2025-07-07 アルゴンヌ国立研究所 (ANL)
Atomic structure of vermiculite membrane showing 2D layers supported by aluminum oxide pillars. Yellow balls are doped sodium ion. (Image by Argonne National Laboratory.)
<関連情報>
- https://www.anl.gov/article/argonne-researchers-develop-new-membrane-technology-to-extract-lithium-from-water
- https://advanced.onlinelibrary.wiley.com/doi/10.1002/adma.202417994
調整可能な一価および多価イオン選択性を持つ柱状層状バーミキュライト膜 Pillared Laminar Vermiculite Membranes with Tunable Monovalent and Multivalent Ion Selectivity
Yining Liu, Yuqin Wang, Bratin Sengupta, Omar A. Kazi, Alex B. F. Martinson, Jeffrey W. Elam, Seth B. Darling
Advanced Materials Published: 03 March 2025
DOI:https://doi.org/10.1002/adma.202417994
Abstract
Effective membrane separation of Li+ from Na+ and Mg2+ is crucial for lithium extraction from water yet challenging for conventional polymeric membranes. Two dimensional (2D) membranes with ordered laminar structures and tunable physicochemical properties offer distinctive ion-sieving capabilities promising for lithium extraction. Recently, phyllosilicates are introduced as abundant and cost-effective source materials for such membranes. However, their water instability and low inherent ion transport selectivity hinder practical applications. Herein, a new class of laminar membranes with excellent stability and tunable ion sieving is reported by incorporating inorganic alumina pillars into vermiculite interlayers.
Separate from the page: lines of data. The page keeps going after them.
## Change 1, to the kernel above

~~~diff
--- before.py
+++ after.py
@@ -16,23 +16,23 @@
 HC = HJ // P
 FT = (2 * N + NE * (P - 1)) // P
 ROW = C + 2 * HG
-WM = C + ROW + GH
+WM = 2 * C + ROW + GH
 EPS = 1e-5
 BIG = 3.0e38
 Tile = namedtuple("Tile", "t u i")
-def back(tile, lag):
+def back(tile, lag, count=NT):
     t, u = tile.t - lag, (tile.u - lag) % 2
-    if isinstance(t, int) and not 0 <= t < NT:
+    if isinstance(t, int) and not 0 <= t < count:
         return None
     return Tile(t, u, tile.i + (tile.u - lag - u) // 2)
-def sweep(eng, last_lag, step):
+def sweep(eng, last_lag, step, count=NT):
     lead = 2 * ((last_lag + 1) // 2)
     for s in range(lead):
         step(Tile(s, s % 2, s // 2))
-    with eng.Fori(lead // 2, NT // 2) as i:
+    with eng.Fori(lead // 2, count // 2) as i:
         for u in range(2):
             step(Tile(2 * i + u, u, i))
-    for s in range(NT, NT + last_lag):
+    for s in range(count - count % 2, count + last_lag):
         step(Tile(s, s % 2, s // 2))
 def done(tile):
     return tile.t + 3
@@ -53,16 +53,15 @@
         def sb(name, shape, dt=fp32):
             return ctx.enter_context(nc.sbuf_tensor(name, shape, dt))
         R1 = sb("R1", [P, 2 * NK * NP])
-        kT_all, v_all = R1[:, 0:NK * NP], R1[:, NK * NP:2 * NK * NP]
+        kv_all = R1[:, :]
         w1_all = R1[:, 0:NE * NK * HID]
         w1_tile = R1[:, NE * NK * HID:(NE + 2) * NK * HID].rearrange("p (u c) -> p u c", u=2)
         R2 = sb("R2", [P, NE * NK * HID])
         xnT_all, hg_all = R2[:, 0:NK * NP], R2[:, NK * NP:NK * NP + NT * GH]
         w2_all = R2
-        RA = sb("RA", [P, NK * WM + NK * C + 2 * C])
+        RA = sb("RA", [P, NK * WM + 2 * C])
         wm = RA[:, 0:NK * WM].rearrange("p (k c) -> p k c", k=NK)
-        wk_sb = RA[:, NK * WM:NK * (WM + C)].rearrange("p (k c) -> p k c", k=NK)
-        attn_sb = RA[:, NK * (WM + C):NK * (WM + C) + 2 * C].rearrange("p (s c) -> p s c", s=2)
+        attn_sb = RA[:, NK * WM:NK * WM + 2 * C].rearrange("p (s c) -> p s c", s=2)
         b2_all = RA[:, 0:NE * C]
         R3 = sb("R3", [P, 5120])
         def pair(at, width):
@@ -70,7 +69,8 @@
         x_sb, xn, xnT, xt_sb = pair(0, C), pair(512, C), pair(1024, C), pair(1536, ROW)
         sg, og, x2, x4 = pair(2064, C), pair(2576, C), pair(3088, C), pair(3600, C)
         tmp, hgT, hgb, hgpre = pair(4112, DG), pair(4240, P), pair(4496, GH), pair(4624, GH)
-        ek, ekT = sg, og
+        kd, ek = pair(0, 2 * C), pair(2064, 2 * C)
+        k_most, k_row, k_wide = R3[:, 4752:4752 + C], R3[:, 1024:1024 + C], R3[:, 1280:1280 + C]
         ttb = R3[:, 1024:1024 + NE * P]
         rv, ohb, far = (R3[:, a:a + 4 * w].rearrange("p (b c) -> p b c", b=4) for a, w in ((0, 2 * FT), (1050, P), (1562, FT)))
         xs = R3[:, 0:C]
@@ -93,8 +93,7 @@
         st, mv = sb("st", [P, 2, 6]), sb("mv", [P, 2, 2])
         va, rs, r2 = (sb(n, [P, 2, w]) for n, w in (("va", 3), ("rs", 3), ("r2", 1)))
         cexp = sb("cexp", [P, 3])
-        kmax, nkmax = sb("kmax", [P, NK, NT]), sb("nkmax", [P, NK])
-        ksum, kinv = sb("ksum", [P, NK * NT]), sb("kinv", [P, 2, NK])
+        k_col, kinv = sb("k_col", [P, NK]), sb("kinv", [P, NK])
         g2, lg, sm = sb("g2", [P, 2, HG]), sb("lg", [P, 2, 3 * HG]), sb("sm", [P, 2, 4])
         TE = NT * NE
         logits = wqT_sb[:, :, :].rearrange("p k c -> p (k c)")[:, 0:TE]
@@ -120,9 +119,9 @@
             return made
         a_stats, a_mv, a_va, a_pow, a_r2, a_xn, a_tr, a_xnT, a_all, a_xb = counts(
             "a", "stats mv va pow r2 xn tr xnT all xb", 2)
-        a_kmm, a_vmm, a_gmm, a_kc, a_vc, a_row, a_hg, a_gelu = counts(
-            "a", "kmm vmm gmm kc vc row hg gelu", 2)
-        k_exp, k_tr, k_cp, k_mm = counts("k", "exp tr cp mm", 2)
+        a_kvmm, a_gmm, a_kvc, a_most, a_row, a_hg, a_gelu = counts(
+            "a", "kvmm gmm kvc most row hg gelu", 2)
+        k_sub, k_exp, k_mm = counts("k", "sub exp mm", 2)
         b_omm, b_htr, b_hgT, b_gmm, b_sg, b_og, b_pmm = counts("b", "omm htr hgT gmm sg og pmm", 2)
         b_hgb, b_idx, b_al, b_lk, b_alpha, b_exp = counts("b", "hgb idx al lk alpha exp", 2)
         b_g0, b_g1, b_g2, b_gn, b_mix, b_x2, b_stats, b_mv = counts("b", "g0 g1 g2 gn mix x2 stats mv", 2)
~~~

Crosslinking vermiculite flakes with alumina pillars significantly strengthens interlamellar interactions, resulting in robust water stability. Doping of Na+ before the pillaring process reverses the membrane’s surface charge, substantially boosting Li+ separation from multivalent cations via electrostatic interactions. Lithium extraction is often complicated by the presence of co-existing monovalent cations (e.g., Na+) at higher concentrations. Here, by introducing excess Na+ into the membrane after the pillaring process, the separation of Li+ from monovalent cations is enhanced through steric effects. This work realizes both monovalent/multivalent and monovalent/monovalent selective ion sieving with the same membrane platform. A separation mechanism is proposed based on Donnan exclusion and size exclusion, providing new insights for membrane design for resource recovery applications.